Duo distills our development docs into context, shifts flaky-test fixes left, and closes its own knowledge gaps — getting better every cycle.
End-to-end tests flake on timing, selectors, and shared state. We retry, quarantine, and eventually fix them — but the fix lives in one merge request and one engineer's head. Duo and our agents never carry that hard-won context into the next review.
How to stabilize a page object or wait correctly lives with reviewers — not where an agent can reach it.
Flakiness usually surfaces after merge, in nightly E2E runs — far from the change that introduced it.
Each fix is one-off.
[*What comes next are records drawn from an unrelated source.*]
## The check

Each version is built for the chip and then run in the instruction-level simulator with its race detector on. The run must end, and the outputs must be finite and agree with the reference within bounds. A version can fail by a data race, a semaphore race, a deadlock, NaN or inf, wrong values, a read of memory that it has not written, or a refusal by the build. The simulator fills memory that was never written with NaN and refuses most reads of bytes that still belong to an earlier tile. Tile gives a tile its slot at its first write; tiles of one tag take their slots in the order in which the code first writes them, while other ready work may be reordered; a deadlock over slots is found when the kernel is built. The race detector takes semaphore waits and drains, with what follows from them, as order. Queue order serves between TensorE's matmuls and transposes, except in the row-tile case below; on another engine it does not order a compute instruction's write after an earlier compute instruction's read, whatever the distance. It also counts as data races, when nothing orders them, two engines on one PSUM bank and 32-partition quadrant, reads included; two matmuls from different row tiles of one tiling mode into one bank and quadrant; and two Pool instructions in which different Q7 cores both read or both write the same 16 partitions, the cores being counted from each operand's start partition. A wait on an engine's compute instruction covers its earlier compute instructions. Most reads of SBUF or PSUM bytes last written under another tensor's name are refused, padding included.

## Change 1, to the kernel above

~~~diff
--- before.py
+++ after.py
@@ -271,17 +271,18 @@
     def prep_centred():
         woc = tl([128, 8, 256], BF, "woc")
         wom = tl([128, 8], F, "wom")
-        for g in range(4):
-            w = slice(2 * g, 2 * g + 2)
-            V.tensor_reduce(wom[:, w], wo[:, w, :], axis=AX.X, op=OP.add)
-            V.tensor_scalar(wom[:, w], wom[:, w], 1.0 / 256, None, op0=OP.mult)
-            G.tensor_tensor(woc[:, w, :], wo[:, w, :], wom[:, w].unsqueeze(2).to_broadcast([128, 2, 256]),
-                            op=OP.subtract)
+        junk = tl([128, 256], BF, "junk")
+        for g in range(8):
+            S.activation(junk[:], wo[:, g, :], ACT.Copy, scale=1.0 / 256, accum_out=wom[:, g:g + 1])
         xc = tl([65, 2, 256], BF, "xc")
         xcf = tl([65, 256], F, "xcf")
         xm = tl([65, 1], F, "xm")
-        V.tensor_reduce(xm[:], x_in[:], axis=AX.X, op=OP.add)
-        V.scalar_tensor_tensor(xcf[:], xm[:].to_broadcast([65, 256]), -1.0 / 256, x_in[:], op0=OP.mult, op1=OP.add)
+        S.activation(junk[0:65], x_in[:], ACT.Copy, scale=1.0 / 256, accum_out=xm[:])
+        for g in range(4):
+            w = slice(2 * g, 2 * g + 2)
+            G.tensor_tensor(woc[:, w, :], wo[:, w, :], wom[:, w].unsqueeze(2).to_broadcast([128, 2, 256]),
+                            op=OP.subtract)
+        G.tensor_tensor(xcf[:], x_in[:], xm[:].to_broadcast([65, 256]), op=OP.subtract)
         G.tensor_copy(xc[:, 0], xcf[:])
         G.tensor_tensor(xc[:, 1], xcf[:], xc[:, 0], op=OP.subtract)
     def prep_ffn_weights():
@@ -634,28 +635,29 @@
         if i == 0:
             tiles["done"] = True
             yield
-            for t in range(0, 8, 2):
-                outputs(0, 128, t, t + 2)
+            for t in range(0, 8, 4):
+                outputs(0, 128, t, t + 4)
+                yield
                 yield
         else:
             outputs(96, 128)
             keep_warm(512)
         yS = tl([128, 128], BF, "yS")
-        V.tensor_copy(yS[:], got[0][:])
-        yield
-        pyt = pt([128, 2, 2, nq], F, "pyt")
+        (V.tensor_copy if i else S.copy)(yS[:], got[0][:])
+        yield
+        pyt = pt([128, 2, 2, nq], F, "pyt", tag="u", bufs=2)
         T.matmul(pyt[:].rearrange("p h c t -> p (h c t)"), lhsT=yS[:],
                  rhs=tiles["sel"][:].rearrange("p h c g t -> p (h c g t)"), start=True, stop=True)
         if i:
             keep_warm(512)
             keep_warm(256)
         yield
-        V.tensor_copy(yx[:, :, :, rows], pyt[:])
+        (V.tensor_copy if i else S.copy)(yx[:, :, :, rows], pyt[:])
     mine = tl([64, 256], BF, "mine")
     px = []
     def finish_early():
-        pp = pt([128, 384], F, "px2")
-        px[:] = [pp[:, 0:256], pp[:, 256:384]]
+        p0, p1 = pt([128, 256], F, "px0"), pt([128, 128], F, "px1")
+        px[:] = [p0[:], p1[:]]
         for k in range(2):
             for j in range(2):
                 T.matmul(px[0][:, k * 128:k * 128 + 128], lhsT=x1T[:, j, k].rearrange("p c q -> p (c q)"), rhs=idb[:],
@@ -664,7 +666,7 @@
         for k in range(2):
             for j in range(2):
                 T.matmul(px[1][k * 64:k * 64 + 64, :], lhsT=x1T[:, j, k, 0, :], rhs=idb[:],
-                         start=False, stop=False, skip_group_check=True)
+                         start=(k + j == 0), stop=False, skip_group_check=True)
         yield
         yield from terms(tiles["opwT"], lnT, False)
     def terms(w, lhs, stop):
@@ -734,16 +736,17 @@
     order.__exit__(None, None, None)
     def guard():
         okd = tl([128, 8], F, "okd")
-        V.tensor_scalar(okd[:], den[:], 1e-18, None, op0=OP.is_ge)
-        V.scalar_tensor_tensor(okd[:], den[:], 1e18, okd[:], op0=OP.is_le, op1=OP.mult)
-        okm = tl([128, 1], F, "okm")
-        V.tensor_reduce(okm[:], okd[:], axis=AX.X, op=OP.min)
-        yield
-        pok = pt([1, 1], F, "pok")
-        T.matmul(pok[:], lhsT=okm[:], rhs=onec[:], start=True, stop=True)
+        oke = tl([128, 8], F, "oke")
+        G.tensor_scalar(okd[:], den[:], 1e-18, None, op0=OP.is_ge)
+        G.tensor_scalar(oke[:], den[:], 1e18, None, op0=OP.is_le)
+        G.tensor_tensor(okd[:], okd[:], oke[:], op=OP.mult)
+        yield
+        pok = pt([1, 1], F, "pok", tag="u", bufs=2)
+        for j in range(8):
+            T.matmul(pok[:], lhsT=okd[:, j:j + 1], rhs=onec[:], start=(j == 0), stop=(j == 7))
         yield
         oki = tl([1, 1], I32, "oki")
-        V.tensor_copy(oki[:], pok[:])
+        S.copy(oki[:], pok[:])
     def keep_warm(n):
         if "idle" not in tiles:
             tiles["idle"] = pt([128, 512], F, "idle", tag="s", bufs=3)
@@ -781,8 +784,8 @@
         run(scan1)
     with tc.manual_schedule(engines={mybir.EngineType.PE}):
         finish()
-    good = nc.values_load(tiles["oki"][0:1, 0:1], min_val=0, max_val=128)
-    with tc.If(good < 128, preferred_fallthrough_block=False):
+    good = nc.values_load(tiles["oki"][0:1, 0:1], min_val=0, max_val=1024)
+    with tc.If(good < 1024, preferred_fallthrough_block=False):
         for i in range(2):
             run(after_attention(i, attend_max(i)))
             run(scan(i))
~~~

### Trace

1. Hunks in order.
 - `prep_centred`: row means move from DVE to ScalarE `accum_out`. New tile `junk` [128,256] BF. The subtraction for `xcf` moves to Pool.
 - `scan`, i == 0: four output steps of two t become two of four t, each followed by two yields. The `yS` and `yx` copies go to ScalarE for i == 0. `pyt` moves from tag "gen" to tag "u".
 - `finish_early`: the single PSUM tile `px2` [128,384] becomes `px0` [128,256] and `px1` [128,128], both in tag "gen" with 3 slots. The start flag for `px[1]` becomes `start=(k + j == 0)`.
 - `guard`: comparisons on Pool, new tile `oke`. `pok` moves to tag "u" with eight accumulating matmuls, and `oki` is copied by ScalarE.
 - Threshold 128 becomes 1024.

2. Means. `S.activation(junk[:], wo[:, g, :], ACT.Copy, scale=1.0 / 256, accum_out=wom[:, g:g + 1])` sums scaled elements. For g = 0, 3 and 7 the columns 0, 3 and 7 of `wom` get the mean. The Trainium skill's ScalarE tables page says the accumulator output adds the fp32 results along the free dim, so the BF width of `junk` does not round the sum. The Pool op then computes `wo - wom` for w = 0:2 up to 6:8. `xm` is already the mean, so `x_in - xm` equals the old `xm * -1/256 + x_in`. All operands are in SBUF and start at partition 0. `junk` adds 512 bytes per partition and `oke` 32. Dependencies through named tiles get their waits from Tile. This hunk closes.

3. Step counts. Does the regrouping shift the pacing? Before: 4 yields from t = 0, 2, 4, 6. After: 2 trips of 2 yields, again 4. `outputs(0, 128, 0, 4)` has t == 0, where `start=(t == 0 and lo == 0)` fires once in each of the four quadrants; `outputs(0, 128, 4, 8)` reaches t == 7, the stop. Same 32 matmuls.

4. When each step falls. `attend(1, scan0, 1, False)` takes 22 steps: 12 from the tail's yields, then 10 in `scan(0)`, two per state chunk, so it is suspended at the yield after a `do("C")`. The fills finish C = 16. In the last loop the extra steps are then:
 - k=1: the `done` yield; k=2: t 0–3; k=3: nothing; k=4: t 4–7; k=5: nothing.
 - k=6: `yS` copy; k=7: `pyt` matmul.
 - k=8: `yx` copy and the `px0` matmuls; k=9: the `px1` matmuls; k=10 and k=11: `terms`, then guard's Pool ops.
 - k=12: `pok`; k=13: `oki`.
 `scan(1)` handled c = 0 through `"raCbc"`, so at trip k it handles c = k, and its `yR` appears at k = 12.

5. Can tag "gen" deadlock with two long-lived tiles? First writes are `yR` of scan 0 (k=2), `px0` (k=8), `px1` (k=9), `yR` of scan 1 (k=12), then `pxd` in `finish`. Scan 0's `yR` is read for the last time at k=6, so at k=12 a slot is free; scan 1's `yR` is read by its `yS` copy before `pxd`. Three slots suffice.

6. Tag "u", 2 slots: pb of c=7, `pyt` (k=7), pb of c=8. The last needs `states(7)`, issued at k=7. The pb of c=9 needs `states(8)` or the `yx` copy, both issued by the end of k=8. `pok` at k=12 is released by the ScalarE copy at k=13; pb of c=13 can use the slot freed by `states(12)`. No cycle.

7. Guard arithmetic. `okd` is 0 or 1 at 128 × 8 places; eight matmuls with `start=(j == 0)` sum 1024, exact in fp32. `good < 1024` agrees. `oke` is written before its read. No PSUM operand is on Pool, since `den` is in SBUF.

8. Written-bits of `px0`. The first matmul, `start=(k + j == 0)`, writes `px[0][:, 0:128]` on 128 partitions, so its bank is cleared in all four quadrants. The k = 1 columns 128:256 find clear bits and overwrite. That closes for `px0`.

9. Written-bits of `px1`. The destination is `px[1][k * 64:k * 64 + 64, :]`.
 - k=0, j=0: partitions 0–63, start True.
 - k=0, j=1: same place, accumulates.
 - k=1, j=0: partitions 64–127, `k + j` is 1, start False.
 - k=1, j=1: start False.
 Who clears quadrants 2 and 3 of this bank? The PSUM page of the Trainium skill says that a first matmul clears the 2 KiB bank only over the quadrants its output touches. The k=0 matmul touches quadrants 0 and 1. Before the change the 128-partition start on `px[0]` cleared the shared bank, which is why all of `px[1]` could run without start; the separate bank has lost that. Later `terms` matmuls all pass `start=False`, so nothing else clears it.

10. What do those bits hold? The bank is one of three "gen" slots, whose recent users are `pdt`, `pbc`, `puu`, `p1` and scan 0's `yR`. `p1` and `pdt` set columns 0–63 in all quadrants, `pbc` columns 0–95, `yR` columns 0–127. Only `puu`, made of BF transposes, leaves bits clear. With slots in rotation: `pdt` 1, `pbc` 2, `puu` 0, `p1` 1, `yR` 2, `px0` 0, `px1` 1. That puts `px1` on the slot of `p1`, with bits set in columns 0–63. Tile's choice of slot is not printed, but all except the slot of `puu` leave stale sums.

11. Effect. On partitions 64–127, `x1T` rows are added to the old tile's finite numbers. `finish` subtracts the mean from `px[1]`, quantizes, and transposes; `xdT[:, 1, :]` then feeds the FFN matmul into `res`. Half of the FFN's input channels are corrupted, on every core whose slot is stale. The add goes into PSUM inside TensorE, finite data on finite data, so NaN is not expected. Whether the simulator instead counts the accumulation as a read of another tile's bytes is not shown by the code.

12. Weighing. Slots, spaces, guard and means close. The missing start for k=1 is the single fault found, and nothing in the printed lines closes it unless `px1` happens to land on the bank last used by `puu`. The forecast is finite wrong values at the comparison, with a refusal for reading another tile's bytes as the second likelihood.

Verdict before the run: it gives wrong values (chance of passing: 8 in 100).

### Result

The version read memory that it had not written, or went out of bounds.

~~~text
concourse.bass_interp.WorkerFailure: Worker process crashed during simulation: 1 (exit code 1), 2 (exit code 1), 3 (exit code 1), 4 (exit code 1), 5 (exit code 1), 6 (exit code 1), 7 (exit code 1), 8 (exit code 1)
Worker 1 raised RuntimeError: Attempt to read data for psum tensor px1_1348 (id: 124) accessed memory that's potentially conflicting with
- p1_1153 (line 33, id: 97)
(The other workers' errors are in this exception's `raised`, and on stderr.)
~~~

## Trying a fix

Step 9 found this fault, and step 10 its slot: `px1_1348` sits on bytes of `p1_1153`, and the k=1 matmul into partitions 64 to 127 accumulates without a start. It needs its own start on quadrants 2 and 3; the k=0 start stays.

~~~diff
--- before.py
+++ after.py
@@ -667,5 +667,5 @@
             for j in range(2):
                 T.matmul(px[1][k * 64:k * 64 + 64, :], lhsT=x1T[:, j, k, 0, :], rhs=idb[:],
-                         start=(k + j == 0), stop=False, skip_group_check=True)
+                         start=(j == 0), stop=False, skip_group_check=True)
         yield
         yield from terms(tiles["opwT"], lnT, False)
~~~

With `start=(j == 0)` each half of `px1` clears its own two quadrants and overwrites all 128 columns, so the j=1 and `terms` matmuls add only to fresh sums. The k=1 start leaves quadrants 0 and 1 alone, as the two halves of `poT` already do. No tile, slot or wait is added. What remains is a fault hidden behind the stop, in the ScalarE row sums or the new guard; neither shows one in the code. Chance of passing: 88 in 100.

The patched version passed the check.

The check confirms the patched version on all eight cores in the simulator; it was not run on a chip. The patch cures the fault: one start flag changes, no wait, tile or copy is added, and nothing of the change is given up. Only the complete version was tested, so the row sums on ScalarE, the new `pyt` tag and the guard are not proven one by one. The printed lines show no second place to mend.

Nothing distills it back into guidance the platform can reuse.

Turn every fix into durable context — then feed it straight back into review.

A scheduled pipeline reads docs.gitlab.com/development, extracts our end-to-end testing conventions, and compiles them into artifacts the AI applies on every change.

Content generated by AI should be seen as a starting point and verified before use.

A second scheduled job classifies merged flaky-test fixes by root cause and checks each recurring pattern against the testing docs — opening a merge request wherever guidance is missing.

Each merged fix becomes documented context, distilled into the next skill and review pass. Knowledge compounds instead of resetting.
Fixes move from nightly E2E failures into the merge request, where they are cheapest to make and easiest to learn from.
Two scheduled jobs do the distilling and the gap-finding. No manual curation backlog, no doc rot.

Pilot on the E2E browser suite, prove it closes once, then expand to every flaky-test bucket.